Over the next few days, I met so many upper 20-somethings like him; generic Christians often of the Mennonite or Anabaptist variety with some Pentecostals, Episcopalians and Catholics thrown in, who were reluctantly in the world but seeking not to be of it and who spent the weekend agitating, planning, singing and talking about a better world.
Even though this gathering was 99 percent Christian, one could often not discern that. It was as if they worked hard not to emphasize the Jesus part of their spirituality except at high points like the photo I have here of the Sunday morning Communion service. Workshops had descriptions like “How can the church in the ‘first world’ shed its fear of indigenous traditions and join in the sounds of liberation (that) the elder cultures are singing without committing cultural theft or reinforcing false stereotypes”? Which is really different from Christian music festivals of yesteryear where one could not walk five steps without encountering an open Bible or a “One Way: Jesus” T-shirt.
I saw a grand total of one Bible at PAPA.
I was part reporter, part speaker, as I was leading a workshop on what can go wrong in community and all camper, as Veeka, myself and about 400-500 other souls subsisted for 2+ days in some hot and rainy weather in a borrowed tent.
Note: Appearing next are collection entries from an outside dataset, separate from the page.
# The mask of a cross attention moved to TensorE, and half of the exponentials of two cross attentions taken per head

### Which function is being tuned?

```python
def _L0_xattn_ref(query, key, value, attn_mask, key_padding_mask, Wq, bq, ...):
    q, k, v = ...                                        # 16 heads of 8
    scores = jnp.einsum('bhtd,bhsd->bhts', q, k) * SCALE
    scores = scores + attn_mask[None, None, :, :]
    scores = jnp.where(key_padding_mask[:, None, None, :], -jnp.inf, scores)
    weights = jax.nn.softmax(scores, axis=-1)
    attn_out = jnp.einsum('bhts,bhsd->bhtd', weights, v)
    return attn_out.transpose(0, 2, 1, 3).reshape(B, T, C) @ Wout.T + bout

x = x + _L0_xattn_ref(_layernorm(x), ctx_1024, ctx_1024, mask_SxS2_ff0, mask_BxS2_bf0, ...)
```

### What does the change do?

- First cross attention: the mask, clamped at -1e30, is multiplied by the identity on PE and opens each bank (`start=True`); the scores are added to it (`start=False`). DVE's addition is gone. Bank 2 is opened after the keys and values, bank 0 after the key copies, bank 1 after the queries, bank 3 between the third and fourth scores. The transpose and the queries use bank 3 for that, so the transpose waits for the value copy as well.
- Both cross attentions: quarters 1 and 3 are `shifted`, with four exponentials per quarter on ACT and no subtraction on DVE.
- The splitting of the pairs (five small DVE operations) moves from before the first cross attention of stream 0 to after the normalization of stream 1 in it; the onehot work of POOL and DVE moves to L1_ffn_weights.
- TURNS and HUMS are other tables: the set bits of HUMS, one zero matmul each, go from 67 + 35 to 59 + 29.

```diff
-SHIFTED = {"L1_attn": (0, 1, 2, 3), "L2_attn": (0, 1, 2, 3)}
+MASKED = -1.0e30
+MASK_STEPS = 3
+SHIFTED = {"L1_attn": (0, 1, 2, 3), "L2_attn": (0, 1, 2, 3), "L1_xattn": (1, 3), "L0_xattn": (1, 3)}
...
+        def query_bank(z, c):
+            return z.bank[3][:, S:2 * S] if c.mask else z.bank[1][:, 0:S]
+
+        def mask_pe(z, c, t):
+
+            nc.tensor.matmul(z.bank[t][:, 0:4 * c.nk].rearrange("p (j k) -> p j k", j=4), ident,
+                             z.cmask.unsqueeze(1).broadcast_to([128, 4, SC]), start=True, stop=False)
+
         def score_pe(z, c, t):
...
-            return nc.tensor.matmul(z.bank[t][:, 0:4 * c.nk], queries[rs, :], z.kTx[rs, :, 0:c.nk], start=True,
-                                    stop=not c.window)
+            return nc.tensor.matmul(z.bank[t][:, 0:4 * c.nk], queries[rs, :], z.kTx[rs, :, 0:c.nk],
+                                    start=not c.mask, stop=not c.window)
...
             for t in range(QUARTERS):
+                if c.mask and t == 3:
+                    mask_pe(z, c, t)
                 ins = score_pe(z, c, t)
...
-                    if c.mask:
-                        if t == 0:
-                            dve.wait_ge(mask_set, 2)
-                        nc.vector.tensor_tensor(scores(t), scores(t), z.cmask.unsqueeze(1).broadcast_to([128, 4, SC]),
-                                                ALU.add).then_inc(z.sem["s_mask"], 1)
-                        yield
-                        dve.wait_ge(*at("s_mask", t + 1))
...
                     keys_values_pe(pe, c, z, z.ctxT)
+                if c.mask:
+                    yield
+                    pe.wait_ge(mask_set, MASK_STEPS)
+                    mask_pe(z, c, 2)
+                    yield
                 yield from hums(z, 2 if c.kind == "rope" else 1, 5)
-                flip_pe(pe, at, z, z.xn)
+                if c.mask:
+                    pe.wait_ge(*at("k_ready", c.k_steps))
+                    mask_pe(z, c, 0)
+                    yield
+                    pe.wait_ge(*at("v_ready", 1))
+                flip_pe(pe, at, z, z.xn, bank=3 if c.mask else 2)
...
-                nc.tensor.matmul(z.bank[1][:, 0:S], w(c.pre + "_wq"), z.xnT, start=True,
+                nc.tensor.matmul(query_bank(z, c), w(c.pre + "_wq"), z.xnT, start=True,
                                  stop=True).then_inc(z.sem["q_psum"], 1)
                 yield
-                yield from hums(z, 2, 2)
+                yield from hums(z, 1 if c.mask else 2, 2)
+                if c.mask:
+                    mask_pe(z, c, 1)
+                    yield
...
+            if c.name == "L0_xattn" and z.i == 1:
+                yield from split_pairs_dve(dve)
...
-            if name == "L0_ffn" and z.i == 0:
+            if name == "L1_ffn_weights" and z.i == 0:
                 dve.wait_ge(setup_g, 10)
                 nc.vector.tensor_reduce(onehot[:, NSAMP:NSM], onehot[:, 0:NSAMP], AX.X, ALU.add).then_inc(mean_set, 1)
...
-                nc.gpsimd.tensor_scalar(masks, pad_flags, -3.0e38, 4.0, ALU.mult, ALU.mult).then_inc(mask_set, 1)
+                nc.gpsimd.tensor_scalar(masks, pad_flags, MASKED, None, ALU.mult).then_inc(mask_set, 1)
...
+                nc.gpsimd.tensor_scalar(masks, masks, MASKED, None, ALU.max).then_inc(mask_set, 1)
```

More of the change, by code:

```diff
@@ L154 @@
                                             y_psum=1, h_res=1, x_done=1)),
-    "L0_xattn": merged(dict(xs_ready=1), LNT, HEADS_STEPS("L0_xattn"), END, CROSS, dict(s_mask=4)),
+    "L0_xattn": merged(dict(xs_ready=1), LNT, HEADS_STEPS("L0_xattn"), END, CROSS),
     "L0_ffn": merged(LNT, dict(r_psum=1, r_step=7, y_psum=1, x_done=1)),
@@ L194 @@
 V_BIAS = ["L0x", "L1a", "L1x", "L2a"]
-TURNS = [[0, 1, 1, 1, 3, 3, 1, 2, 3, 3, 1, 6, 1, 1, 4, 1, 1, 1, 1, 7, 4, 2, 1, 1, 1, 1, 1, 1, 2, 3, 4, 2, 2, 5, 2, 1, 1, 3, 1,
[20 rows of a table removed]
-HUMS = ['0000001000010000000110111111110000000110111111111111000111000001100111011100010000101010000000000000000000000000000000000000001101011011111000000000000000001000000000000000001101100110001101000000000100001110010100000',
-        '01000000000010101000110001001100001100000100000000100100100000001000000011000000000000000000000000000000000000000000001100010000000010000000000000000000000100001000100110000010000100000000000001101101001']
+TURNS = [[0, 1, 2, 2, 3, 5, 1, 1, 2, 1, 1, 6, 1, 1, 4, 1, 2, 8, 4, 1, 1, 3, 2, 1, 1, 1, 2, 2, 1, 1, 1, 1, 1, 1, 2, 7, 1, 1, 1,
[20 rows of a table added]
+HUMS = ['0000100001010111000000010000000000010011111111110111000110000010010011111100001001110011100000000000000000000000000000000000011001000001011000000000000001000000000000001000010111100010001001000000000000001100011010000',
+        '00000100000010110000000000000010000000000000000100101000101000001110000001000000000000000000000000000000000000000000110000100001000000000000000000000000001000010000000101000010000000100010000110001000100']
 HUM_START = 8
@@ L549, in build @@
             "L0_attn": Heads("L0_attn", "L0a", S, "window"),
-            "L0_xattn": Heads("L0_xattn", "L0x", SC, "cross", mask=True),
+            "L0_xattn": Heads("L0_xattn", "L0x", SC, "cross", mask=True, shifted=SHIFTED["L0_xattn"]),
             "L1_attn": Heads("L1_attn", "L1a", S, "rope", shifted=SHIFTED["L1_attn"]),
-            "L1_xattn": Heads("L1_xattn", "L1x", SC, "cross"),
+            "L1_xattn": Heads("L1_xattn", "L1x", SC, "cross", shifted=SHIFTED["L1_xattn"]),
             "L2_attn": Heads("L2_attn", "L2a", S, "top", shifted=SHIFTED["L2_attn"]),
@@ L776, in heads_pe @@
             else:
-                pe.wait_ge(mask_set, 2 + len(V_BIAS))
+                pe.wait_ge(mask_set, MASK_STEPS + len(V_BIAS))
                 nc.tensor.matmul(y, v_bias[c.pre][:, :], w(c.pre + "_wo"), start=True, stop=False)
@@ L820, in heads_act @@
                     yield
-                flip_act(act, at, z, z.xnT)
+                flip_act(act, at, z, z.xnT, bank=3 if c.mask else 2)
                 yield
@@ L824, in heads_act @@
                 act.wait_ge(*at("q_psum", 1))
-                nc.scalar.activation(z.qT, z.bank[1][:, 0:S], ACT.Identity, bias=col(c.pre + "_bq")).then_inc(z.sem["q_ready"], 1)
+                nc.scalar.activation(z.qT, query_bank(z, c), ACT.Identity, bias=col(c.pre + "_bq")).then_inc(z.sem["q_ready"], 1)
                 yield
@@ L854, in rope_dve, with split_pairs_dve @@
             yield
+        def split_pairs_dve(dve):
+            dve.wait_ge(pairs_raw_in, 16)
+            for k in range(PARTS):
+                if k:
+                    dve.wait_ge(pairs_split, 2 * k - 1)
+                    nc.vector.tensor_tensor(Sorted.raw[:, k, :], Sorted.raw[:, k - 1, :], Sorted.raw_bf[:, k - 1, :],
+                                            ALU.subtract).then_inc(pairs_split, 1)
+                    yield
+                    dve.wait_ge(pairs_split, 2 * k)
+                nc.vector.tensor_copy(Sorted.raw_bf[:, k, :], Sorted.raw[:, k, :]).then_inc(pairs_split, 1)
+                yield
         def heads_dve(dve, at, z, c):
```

The highlight was a thunderstorm that nearly flooded the tent.
Camped nearby was Maria Kenney, who helped organize workshops for the event and drove 11 miles to get there from Kentucky. She lives in Communality, a 13-year-old community of about 50 souls in inner-city Lexington. While our two daughters played together, I took refuge from the sun under a tarp Maria thoughtfully put up. We chatted about living common purse; the most intense form of community whereby one contributes all one’s earnings to the community pot. I’d lived common purse during two years I spent in an intentional community in Portland, Ore., 30 years ago. Communality doesn’t go that far “but we have lots of idealists per square inch in Lexington,” she tells me.
A few tent spaces away was Joshua Swartwood, a black-bearded fellow with black earrings. He had driven down from Ithaca, N.Y., and has “Moses,” “Joshua” and a menorah tattooed on his arms. His mother was 31 when she had him, he told me, and she’d been told he had died in the womb. Then an ultra-sound showed he was alive and well; thus he was named Joshua, meaning ‘God saves.’
“It’s a reminder of God’s interactions with people in a supernatural kind of crazy way,” he said of the tattoos. Not only was his birth miraculous, each one of the births of his six children was connected to a dream or prophecy, he said.
I think you get the idea of how eclectic this event was. Now I have to write it up next week as THIS weekend (June 25-26), am heading to North Carolina to cover a similar festival - called the Wild Goose - for the Economist.
Don't want to turn those freelance assignments down.